China was hit last week with what must now be an all-too-familiar set of sanctions from the United States. On August 23, 42 more Chinese and Hong Kong companies were put on the “Entity List” of the United States Bureau of Industry and Security (BIS) for violating regulations that prevent dual-use technologies from reaching Russia as it prosecutes its war against Ukraine.
The Entity List prevents listed entities from selling sensitive U.S. technology to countries, persons, and organizations deemed harmful to the national security and interests of the United States without having met rigorous licensing requirements. Listed entities may not export, reexport, or transfer the designated technological items under consideration without the license.
The Entity List first came into being in 1997. Originally, the list was specifically intended to make public any entities – be they companies, individuals, or organizations – that might be engaging in activities that could assist in the development of weapons of mass destruction. Over time, the scope of the list has broadened, and it now covers entities that are involved in activities that more broadly go against U.S. national security and U.S. foreign policy. In turn, the number of China- and Hong Kong-based companies on the Entity List has skyrocketed – the Biden administration alone has added almost 400 Chinese companies to the list.
In recent years, the Entity List has had the curious effect of demonstrating the ever-increasing degree to which China now uses Hong Kong not only as a base of company registration but also as a platform for exporting goods made on the mainland. Hong Kong is generally perceived as a safer business environment than mainland China. It has its own customs border separate from the mainland, and even where those two borders meet, it is treated as an international border, despite Hong Kong being under Chinese sovereignty.
For those who know Hong Kong, many of the addresses and districts of these sanctioned companies are familiar, and feel benign. As one of the most densely populated cities in the world, Hong Kong business, commercial, residential, and government facilities sit on top of one another, exuding a feeling much like Manhattan.
Take the case of Midas Lighting Company in Hong Kong. Its offices and a warehouse are in Kowloon, across Victoria Bay from Hong Kong Island. A 500 meter walk away sits the largest taxpayer in Hong Kong, the prestigious Hong Kong Jockey Club, a bastion of former British colonialism if ever there was one. Its fame, though, rests on its philanthropy, both in Hong Kong and abroad; its Charities Trust is one of the world’s ten top charity donors. Yet just down the street, Midas Lighting is purportedly engaged in the sale or transfer of key U.S. technology which may be being used by the Russian Army in its invasion of Ukraine.
Although the odds of two such vastly different entities sharing a neighborhood might seem low, in fact many of the companies on the Entities List are small businesses with just a few employees. This makes them vulnerable to unintentionally transferring technology to bad actors. Several of the new batch of companies are distributors, not manufacturers themselves. Many sell online.
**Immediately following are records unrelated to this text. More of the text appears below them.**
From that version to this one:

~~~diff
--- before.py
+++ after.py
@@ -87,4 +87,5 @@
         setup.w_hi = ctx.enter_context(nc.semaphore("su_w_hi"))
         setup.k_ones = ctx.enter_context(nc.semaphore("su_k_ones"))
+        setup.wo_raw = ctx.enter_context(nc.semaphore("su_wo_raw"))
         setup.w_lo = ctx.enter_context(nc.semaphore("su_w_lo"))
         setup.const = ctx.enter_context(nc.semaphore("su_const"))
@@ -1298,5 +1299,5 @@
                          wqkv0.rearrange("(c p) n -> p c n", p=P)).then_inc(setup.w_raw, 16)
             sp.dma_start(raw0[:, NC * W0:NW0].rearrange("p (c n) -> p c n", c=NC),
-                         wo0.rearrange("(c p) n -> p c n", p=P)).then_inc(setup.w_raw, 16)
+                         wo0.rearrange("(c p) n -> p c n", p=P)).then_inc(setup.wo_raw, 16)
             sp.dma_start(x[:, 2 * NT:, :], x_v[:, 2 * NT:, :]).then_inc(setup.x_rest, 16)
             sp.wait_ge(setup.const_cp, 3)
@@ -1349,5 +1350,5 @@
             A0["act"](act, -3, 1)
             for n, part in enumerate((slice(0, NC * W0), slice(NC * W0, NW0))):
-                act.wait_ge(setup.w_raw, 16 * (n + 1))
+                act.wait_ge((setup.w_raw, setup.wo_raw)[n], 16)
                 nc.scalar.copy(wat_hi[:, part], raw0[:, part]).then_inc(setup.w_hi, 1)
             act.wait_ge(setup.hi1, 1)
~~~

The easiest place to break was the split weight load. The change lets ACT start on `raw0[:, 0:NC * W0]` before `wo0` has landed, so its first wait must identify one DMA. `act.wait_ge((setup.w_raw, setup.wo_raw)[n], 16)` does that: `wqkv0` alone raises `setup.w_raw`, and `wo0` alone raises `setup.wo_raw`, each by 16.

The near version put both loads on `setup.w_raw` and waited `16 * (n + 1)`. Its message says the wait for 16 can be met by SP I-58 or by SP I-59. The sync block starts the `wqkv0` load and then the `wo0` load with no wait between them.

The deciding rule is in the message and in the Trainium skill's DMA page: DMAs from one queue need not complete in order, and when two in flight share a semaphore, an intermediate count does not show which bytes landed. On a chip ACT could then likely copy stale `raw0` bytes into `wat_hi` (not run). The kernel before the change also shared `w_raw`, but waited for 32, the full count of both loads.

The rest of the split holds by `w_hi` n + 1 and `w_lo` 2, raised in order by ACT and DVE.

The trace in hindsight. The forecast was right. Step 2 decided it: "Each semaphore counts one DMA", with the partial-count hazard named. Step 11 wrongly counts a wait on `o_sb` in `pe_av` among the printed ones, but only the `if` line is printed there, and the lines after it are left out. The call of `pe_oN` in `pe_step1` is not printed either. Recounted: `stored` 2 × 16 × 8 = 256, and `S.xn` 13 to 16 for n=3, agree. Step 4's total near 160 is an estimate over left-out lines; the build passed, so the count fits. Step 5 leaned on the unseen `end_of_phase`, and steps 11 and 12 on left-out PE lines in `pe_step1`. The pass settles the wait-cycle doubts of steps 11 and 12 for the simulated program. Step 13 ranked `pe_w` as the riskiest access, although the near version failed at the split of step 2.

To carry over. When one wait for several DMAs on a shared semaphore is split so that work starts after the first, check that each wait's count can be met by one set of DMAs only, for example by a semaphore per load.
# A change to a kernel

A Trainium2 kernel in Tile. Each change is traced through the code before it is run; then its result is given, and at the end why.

The BIS, however, does not necessarily take this into account. The most pervasive aspect of the Entity List lies in its jurisdictional scope. The designated entity may have only unintentionally sold or transferred a product in a way that jeopardizes U.S. security and interests, but nonetheless still ends up on the list. In other words, the BIS’s determination is not concerned with intent nearly as much as it is with practice. This approach puts the burden on a company such as Midas Lighting to ensure that nothing leaving its warehouses in Hong Kong or mainland China ends up supporting the Russian war effort. The entire supply chain is therefore vulnerable.
The efforts to which BIS and other enforcement agencies go to protect U.S. technology from being used by adversaries against the United States’ overall interests raises a number of other issues, as well.
First, through the Bureau’s efforts – and budget, some $223.4 million for fiscal year 2025 – American manufacturers of sensitive technology are getting U.S. taxpayers to bail them out of the liability of having, for example, a U.S.-made integrated circuit ending up in a Russian weapon being used against Ukraine and Ukrainian citizens.
Isn’t that due diligence the responsibility of the manufacturer? If a technology can be used for bad purposes as well as for good, shouldn’t the company, not the government, ensure that what it has designed, built, and sold ends up in the right hands and applications?
The argument can be made that the backbone of any business is due diligence on every aspect of one’s business, meaning not only on the vendors from which one buys (and their vendors, and so on), but also on the customers to whom one sells (and their customers, and so on). It can also be argued that risk management begins and ends primarily with the manufacturer, not with its downstream buyers.
But, of course, in a global world with a supply chain spanning multiple nations just to produce a laptop, it becomes nearly impossible to stop the proliferation of good technologies into the hands of bad actors. And that, really, is the rub, and the irony.
It was in large part the technology companies themselves, primarily American, European, Japanese, and Taiwanese, that broke down the barriers to the Chinese market, in a concerted effort to sell technology to the vast market, and later, to use its labor and low costs to manufacture technologies to be sold to the world. It was companies like Motorola (the first foreign brand in post-1949 China to have nearly universal name recognition throughout the country) and Alcatel that lobbied the Chinese government for the right to sell, and then to form joint ventures and manufacture.
Technology companies in the United States in particular clamored for this market, yet now want to protect what they so eagerly gave away two and three decades ago. The U.S. government seems not only happy but downright eager to help them do so, judging by the rate at which restrictions on Chinese companies’ access to technology have multiplied. But whether the returns justify this substantial enforcement investment very much remains to be seen.